Albino pheasants are trophies
By Sandy Bond
The peace, the quiet and the solitude, and seeing his Labradors, Maggie and Pepper, work the pheasant are what Al Schorg of Selby loves about pheasant hunting.
Pheasant season ended last week and Al and Maggie have added another rare albino pheasant to the tally, for a total of six. He bagged one that had a somewhat dusky shade of white with tan, but doesn’t call that a true albino.
“It’s the same thing as some people are obsessed with pursuing the biggest buck,” he said.
The first time or two, he concedes, it was somewhat of a fluke, but now he actively searches for them. “ I believe that it’s probably somewhat of a genetic mutation,” he said, “because I bagged them all in the same area.”
He politely declines to say where that may be.
Over the years, his interest in hunting whitetail deer with a rifle or bow declined and his interest in pheasant hunting only increased.
Growing up on the family farm near Clark owned by his mom and dad, Ronald and Evelyn, Al and his younger brother Lonnie literally followed in their dad’s footsteps, as he taught them the fundamentals of hunting and hunting safety.
Every fall when he was growing up in the 1960s, hunters from Arkansas would come to hunt land owned by his grandparents, Gladys and Tony Temple, who lived about a half mile from them. He believes they were instrumental in getting him hooked.
“Those were during the old ‘Soil Bank’ days, much like CRP, and the program provided excellent habitat. Pheasants were very plentiful,” he said.
“They would invite me to come along with them and walk the cornfields,” he said, “and help gather pheasant that they shot.”
Back then you had to be 12 years of age to hunt, he said, and he received his first shotgun, a 410 single barrel, from his folks when he turned 12. After that he was invited to hunt with them.
“Back then it was less about the quantity of birds that you got and more about the camaraderie during the hunt,” he said.
It was his friends, Bill Rosin with his Labradors and Terry Hettich with his English springer spaniels, who first got him started hunting with dogs, he said.
“The rooster pheasant is the smartest bird there is because it can hide so well, you can walk right past them and not know they’re even there,” he said. “A good dog will help you to out-fox the wily rooster. Pheasant don’t like to fly and will try to outrun the dogs as opposed to flying. They’re just not built for flying like a grouse can.”

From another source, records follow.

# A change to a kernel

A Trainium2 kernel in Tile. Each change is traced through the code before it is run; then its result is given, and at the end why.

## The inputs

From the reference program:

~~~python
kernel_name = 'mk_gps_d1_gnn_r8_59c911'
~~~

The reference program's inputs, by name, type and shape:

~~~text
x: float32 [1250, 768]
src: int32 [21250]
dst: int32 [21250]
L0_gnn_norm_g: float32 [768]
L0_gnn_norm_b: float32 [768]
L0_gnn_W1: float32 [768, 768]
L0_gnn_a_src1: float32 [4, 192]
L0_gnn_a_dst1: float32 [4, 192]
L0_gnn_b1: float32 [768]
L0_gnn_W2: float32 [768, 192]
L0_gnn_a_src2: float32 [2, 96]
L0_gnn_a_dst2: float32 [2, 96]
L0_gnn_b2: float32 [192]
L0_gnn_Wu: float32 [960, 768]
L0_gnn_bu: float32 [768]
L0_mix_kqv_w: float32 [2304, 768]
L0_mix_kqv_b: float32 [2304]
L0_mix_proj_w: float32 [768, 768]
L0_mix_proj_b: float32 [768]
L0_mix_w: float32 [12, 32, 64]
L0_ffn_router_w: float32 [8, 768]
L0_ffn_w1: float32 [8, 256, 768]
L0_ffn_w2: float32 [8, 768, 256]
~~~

“Every hunter knows,” he said, “a good dog will give you the utmost advantage under the most adverse conditions. A dog will allow you to find the bird so that it doesn’t lie there dying and suffering.”
He credits Bill as the inspiration for acquiring his first dog, Coco, a black and white English springer spaniel.
Bill gave him lots of books on training and told him that genetics make the great gun dog. He reminded him that a good gun dog is as smart as his owner.
“It’s got to be genetics,” he said, “because when I first began hunting with dogs, all I taught them to do was to sit.”
He’s been lucky he said, landowners have been very welcoming over the years. He continues to hunt right here in Walworth County.